[Input data]
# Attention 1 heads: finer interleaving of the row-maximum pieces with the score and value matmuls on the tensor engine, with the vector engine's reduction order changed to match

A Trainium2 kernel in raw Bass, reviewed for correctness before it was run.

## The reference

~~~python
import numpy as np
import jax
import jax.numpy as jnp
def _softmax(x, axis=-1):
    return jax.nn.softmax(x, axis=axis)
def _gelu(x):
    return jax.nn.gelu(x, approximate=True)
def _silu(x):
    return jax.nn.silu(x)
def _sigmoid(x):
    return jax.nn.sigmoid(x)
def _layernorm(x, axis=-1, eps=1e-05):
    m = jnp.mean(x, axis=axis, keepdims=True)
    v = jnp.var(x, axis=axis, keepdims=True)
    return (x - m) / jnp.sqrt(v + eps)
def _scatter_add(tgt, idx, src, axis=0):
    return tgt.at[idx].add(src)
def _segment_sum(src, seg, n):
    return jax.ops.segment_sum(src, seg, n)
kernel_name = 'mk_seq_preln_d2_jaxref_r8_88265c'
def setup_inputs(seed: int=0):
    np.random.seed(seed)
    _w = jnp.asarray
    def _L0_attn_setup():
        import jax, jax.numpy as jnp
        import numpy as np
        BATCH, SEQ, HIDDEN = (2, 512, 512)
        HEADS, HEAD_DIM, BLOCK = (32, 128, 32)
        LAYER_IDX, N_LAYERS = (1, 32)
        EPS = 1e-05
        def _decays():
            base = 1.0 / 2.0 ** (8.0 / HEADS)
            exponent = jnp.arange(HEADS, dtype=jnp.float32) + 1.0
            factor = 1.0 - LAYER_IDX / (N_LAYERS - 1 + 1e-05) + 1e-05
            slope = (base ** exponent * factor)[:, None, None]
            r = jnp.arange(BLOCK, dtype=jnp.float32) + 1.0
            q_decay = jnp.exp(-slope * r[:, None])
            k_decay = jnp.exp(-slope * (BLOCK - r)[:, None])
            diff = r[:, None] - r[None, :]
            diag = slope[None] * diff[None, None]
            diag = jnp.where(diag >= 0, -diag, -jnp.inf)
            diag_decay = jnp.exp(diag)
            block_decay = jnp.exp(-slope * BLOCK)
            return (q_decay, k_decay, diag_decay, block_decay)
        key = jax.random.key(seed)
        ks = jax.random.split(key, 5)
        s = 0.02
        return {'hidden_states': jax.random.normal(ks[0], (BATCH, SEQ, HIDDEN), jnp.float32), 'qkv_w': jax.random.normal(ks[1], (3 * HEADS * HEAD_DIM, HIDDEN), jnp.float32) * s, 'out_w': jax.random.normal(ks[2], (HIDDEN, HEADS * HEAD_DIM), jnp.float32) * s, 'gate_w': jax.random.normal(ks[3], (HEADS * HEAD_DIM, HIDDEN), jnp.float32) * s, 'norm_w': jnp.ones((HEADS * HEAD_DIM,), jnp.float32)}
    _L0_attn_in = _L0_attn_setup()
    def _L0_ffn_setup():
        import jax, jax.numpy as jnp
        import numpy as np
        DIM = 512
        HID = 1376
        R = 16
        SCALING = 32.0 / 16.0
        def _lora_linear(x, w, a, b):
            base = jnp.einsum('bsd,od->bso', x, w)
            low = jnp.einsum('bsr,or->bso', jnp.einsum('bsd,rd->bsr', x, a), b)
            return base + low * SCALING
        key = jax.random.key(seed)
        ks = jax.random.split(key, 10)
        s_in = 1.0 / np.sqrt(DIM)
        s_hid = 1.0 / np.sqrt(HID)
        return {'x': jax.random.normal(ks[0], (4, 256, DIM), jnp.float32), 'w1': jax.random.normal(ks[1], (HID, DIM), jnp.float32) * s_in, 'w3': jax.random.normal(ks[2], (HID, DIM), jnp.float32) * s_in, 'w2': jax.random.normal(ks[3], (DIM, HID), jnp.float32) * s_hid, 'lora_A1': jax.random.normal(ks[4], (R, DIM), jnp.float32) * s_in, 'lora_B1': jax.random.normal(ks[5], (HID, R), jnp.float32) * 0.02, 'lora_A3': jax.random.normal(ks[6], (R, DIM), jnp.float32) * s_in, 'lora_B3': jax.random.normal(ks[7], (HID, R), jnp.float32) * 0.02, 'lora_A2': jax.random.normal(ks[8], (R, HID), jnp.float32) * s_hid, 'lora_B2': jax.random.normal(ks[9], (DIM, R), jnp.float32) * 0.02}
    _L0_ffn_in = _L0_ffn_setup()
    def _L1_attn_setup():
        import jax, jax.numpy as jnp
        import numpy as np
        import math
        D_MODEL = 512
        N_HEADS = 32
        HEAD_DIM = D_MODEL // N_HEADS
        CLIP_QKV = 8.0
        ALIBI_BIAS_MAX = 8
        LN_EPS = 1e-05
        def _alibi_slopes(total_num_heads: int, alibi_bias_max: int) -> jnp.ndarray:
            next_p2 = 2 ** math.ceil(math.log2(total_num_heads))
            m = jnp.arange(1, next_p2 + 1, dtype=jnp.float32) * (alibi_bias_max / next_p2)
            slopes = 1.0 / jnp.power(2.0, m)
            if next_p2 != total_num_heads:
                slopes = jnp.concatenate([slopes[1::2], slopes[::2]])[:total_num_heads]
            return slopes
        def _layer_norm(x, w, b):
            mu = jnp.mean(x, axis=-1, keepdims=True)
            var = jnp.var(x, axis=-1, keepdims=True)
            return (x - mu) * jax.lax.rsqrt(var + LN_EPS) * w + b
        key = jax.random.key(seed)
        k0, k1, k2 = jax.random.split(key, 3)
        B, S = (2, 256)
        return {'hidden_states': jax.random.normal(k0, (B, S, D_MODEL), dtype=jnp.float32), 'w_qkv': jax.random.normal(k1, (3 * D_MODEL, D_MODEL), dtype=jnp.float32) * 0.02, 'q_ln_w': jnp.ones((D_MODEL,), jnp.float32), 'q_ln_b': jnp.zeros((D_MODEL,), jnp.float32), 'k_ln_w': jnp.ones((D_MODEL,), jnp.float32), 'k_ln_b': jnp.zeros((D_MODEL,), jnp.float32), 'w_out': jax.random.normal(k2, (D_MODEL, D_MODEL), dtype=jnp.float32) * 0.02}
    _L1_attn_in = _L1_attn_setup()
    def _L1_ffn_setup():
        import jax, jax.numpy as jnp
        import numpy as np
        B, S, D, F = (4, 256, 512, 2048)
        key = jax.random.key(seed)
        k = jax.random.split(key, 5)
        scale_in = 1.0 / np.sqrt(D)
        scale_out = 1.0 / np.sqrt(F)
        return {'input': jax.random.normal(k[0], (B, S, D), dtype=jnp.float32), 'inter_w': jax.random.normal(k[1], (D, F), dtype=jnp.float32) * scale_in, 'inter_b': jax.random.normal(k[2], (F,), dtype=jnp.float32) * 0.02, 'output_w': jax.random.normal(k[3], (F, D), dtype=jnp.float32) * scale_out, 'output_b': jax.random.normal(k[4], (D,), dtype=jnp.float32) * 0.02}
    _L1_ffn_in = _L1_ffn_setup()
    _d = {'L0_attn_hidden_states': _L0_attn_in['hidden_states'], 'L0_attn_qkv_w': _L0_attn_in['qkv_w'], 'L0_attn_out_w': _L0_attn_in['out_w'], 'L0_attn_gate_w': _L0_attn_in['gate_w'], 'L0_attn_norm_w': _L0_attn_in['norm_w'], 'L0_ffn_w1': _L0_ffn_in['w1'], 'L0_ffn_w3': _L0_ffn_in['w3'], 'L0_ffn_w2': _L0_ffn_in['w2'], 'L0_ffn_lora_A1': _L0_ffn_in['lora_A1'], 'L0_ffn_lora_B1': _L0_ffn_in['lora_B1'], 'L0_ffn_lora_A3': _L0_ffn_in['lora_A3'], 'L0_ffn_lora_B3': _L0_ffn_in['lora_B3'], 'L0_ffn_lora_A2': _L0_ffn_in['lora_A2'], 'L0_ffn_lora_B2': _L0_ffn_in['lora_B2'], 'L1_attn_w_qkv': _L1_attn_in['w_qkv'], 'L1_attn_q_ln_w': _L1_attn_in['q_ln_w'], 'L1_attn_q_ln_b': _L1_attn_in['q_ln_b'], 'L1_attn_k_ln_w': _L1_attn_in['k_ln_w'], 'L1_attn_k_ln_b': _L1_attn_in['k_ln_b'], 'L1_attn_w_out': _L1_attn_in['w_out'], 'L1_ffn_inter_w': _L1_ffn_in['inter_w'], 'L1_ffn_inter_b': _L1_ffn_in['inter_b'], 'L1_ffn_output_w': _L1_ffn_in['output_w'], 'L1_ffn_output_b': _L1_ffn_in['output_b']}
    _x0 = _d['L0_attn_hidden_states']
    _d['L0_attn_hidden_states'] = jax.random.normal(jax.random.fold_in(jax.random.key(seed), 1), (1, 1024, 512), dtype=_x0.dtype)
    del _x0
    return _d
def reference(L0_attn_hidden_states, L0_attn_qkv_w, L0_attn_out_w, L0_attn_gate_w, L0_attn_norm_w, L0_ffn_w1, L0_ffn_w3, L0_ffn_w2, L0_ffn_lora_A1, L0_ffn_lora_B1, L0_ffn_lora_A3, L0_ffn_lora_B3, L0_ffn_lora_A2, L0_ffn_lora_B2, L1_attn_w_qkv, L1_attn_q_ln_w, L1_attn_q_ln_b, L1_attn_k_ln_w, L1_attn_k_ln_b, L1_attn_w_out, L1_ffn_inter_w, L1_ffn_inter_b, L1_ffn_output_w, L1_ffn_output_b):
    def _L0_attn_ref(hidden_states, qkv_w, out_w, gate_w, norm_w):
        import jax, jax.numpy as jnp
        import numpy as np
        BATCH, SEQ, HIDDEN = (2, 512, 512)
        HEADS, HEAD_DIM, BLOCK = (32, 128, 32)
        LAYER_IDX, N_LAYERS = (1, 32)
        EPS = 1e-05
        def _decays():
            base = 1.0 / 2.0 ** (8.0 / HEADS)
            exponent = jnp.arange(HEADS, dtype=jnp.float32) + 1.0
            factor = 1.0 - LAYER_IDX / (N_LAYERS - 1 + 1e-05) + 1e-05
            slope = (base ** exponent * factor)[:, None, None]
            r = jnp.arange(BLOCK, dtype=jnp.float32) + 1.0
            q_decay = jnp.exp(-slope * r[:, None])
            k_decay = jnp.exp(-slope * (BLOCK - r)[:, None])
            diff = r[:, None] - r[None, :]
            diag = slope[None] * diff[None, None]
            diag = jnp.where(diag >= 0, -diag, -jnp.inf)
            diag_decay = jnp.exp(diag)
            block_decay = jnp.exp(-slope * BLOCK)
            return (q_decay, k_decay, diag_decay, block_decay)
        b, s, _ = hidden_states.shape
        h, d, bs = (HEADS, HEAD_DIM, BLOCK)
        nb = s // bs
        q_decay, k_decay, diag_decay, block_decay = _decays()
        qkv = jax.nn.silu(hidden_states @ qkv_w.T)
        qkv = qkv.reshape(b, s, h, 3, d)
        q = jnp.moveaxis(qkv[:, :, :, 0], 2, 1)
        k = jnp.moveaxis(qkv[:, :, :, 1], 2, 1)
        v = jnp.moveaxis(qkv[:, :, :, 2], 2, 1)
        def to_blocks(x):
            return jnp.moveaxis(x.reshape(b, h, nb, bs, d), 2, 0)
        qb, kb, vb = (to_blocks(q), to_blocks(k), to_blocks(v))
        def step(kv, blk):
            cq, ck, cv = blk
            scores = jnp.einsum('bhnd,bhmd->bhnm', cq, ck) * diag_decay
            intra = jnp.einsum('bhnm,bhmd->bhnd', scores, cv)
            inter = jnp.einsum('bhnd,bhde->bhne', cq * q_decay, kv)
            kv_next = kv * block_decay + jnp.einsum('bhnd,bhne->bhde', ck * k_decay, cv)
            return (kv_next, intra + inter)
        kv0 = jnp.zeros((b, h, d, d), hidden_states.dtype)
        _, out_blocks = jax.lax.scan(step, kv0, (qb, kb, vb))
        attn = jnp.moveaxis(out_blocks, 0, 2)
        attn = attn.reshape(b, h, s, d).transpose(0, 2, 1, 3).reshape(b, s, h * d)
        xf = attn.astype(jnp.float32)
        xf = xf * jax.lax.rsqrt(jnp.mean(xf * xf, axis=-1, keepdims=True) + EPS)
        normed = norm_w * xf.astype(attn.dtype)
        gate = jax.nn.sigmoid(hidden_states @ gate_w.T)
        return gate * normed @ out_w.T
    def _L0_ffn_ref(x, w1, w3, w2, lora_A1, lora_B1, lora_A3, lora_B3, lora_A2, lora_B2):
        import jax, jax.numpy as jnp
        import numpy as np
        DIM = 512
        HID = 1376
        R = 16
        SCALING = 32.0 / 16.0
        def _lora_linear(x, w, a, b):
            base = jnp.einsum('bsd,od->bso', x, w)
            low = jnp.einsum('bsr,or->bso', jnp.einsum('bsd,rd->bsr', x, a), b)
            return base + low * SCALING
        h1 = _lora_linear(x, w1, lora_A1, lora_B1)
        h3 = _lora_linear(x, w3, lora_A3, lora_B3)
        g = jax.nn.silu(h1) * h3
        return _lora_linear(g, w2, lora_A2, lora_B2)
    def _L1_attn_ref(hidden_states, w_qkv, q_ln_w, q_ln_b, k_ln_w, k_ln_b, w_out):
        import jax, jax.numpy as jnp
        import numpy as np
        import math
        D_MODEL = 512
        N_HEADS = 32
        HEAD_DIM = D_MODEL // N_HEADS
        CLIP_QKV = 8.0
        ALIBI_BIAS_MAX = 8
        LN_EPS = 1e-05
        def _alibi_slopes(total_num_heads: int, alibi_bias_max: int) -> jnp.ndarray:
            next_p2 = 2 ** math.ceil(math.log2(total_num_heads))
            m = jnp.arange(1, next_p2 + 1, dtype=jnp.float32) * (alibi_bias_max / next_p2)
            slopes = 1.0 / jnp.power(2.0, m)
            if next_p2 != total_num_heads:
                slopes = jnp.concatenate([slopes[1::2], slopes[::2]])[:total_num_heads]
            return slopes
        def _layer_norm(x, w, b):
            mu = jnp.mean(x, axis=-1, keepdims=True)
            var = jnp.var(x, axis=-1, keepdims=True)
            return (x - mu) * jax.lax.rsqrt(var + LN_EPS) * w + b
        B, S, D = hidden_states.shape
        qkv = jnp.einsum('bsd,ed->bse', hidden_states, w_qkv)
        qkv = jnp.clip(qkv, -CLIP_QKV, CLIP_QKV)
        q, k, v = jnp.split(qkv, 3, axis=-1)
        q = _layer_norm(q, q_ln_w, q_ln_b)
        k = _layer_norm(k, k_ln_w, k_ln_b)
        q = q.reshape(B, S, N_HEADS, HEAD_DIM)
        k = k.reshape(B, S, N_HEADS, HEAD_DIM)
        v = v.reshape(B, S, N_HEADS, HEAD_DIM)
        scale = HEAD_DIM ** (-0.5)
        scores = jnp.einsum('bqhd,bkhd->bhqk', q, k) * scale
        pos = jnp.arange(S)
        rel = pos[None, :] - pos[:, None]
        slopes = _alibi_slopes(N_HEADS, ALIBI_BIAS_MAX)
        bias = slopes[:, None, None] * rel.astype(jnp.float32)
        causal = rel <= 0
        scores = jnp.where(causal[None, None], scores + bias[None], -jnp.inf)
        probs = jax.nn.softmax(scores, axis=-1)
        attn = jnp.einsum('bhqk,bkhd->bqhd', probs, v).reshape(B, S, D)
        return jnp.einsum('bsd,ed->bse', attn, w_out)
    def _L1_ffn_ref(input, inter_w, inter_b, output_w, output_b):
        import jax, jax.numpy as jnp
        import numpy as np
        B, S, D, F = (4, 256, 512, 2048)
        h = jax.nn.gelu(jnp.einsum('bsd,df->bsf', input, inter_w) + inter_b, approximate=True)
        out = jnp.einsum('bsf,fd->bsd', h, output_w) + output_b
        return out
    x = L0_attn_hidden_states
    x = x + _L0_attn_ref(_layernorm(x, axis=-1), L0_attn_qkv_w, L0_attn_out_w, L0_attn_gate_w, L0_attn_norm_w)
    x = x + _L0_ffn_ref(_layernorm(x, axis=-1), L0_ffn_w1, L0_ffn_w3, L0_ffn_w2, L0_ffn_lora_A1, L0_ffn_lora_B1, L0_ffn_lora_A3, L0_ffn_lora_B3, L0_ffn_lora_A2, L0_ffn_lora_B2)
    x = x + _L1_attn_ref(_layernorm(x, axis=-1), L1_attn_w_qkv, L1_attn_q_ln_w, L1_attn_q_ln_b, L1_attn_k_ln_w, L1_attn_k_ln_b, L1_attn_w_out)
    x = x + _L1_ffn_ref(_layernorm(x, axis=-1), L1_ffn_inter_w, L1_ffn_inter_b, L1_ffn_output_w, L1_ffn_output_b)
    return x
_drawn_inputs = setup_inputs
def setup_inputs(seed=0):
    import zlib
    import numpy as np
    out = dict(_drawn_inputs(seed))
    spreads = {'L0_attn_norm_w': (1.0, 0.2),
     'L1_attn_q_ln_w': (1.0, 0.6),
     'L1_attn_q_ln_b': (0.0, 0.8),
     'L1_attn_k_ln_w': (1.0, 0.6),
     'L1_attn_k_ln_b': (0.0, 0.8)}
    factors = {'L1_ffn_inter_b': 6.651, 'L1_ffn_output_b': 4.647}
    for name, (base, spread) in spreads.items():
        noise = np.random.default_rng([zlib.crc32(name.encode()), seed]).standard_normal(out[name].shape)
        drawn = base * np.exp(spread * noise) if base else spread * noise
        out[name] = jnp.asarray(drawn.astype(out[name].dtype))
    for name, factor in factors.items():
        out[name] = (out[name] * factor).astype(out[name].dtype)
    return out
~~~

[Required work]
Every line from the line containing "h = jax.nn.gelu(jnp.einsum('bsd,df->bsf', input, inter_w)" to the last line of the material above must be repeated exactly, and no other line.

[Answer for this exercise]
        h = jax.nn.gelu(jnp.einsum('bsd,df->bsf', input, inter_w) + inter_b, approximate=True)
        out = jnp.einsum('bsf,fd->bsd', h, output_w) + output_b
        return out
    x = L0_attn_hidden_states
    x = x + _L0_attn_ref(_layernorm(x, axis=-1), L0_attn_qkv_w, L0_attn_out_w, L0_attn_gate_w, L0_attn_norm_w)
    x = x + _L0_ffn_ref(_layernorm(x, axis=-1), L0_ffn_w1, L0_ffn_w3, L0_ffn_w2, L0_ffn_lora_A1, L0_ffn_lora_B1, L0_ffn_lora_A3, L0_ffn_lora_B3, L0_ffn_lora_A2, L0_ffn_lora_B2)
    x = x + _L1_attn_ref(_layernorm(x, axis=-1), L1_attn_w_qkv, L1_attn_q_ln_w, L1_attn_q_ln_b, L1_attn_k_ln_w, L1_attn_k_ln_b, L1_attn_w_out)
    x = x + _L1_ffn_ref(_layernorm(x, axis=-1), L1_ffn_inter_w, L1_ffn_inter_b, L1_ffn_output_w, L1_ffn_output_b)
    return x
_drawn_inputs = setup_inputs
def setup_inputs(seed=0):
    import zlib
    import numpy as np
    out = dict(_drawn_inputs(seed))
    spreads = {'L0_attn_norm_w': (1.0, 0.2),
     'L1_attn_q_ln_w': (1.0, 0.6),
     'L1_attn_q_ln_b': (0.0, 0.8),
     'L1_attn_k_ln_w': (1.0, 0.6),
     'L1_attn_k_ln_b': (0.0, 0.8)}
    factors = {'L1_ffn_inter_b': 6.651, 'L1_ffn_output_b': 4.647}
    for name, (base, spread) in spreads.items():
        noise = np.random.default_rng([zlib.crc32(name.encode()), seed]).standard_normal(out[name].shape)
        drawn = base * np.exp(spread * noise) if base else spread * noise
        out[name] = jnp.asarray(drawn.astype(out[name].dtype))
    for name, factor in factors.items():
        out[name] = (out[name] * factor).astype(out[name].dtype)
    return out
~~~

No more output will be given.